START Material supplied
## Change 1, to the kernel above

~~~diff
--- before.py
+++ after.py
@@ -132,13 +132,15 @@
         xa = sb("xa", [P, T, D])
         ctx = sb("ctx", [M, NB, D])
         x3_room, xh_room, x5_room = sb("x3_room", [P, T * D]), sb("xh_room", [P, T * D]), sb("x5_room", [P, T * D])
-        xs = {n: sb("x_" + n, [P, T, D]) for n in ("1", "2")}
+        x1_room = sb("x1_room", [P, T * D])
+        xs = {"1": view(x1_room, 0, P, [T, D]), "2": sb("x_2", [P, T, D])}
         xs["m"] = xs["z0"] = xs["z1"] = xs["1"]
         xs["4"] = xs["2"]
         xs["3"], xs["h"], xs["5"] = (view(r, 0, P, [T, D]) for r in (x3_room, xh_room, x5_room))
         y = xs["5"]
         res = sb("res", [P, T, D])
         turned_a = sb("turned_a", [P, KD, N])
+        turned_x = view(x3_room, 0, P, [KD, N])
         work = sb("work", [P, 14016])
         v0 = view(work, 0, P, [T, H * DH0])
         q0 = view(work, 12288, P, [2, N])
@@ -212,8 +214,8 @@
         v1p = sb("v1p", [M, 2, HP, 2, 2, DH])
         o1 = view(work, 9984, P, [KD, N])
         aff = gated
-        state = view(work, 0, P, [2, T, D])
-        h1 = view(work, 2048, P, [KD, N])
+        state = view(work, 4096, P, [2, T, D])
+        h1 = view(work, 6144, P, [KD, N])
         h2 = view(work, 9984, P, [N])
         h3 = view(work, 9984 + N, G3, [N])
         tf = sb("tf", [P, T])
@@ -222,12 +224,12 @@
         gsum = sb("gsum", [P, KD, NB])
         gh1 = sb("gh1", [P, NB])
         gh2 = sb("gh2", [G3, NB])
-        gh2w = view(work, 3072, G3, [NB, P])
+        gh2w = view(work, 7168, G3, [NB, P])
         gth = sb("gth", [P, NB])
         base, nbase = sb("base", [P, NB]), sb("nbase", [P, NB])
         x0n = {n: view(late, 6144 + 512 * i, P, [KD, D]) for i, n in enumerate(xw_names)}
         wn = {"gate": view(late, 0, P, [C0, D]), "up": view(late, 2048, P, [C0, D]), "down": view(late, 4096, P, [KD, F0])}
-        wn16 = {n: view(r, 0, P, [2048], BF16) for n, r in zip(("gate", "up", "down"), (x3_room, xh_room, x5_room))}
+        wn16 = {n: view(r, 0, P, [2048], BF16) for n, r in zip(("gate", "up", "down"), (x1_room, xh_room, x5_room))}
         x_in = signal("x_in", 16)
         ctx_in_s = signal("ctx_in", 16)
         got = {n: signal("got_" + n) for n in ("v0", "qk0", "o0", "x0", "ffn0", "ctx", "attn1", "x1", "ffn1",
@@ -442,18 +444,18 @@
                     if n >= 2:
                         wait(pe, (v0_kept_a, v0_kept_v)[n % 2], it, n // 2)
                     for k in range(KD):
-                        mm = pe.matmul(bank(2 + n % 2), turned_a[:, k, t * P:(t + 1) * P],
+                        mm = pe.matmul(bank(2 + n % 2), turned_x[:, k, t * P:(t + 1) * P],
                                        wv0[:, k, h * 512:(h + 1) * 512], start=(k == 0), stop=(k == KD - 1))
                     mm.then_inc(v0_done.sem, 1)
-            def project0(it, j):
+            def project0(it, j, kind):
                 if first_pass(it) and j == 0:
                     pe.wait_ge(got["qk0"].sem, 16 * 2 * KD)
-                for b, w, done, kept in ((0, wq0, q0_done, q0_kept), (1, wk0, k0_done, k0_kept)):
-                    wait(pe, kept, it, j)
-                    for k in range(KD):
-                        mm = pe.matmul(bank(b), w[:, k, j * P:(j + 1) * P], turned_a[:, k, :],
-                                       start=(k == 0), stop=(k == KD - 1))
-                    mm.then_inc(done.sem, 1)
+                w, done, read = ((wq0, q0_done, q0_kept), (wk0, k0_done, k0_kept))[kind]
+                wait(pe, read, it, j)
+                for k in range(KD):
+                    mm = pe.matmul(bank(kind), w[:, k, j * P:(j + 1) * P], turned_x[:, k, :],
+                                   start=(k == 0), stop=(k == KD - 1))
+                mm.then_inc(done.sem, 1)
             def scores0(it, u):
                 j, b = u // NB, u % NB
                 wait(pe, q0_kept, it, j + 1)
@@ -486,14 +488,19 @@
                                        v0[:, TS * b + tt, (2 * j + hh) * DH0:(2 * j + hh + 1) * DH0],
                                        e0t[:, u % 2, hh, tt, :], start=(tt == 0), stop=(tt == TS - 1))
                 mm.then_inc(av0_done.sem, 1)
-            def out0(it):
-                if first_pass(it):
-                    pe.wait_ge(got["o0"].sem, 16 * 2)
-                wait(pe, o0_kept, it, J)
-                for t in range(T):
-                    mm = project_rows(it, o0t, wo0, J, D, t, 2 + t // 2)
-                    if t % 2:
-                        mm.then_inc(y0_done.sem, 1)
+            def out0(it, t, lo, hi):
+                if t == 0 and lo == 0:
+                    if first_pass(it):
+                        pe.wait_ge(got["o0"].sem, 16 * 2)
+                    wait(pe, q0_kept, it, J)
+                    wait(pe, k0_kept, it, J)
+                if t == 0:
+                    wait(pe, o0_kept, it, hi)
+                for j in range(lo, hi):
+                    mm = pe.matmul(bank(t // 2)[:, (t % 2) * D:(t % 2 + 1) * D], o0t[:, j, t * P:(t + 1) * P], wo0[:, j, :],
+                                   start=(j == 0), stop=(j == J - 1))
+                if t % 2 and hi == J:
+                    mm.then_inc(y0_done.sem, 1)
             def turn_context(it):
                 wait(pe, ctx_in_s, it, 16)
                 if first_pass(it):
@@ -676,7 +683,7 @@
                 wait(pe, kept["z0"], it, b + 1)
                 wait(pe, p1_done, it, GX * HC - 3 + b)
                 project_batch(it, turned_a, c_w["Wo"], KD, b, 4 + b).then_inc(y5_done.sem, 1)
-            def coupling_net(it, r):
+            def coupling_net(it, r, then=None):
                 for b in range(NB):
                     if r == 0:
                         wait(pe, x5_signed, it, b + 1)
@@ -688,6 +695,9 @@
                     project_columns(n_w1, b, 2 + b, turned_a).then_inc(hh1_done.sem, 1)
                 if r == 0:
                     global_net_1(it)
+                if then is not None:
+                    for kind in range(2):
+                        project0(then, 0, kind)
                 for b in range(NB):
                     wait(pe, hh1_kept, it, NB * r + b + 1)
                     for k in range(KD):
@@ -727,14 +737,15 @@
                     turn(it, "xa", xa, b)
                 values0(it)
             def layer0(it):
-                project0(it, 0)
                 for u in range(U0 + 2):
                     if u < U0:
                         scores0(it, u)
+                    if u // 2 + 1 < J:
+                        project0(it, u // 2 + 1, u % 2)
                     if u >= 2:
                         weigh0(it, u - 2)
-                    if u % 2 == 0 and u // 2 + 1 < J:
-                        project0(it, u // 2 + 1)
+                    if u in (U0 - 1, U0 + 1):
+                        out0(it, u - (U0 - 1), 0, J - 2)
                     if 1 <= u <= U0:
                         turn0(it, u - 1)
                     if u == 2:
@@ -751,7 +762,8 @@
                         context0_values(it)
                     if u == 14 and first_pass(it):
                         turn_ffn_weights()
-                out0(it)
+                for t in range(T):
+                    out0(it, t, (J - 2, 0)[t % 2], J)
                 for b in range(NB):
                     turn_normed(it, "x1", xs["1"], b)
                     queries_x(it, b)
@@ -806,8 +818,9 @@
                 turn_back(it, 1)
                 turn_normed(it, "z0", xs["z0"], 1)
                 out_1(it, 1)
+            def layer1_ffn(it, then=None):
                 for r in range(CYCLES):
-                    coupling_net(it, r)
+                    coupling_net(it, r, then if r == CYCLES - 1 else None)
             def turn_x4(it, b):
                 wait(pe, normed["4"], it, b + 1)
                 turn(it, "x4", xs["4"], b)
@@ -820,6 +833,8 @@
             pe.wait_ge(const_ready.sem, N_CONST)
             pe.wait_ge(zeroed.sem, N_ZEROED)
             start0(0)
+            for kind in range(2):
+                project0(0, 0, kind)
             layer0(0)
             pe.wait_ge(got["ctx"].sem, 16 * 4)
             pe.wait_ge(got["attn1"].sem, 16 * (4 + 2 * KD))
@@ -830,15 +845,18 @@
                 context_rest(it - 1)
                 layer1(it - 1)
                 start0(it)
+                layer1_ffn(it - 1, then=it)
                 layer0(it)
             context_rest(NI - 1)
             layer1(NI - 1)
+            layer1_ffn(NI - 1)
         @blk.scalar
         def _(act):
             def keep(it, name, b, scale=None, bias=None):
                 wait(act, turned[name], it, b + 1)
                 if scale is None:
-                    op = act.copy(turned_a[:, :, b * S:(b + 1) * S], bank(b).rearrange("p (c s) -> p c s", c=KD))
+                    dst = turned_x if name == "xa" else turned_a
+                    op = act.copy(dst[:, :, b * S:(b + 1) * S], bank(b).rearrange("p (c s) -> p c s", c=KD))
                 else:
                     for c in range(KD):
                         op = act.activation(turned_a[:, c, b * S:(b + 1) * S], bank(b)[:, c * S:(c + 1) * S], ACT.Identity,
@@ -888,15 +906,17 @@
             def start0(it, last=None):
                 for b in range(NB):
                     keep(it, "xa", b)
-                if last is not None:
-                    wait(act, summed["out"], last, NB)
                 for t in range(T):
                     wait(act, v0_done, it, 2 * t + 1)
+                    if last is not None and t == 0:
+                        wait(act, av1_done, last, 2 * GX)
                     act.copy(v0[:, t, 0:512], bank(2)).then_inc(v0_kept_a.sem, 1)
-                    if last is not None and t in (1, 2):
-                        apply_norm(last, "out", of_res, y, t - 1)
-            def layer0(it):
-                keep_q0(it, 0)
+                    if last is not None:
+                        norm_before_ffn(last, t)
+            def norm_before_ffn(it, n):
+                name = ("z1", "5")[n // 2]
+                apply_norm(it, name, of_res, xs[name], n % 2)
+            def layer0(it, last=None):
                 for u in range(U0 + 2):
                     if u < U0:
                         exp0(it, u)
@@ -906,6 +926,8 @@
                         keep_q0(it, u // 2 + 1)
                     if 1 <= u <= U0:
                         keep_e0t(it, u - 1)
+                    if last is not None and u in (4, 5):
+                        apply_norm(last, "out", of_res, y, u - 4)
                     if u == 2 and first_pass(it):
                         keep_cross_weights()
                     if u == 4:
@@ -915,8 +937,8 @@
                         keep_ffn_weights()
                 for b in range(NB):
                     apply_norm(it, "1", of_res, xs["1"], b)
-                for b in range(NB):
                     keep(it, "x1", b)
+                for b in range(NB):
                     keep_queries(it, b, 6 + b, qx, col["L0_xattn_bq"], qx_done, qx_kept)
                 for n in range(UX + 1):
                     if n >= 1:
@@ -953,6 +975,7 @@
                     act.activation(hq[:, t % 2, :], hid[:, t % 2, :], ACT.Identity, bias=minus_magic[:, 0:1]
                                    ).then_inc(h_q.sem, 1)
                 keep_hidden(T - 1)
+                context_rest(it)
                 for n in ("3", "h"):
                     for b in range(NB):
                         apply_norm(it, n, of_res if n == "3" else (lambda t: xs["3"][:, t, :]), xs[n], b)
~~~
END Material supplied
Required work
Could you return the lines in the entries above that contain "else"?

Solved problem
+                    coupling_net(it, r, then if r == CYCLES - 1 else None)
+                    dst = turned_x if name == "xa" else turned_a
                 else:
                         apply_norm(it, n, of_res if n == "3" else (lambda t: xs["3"][:, t, :]), xs[n], b)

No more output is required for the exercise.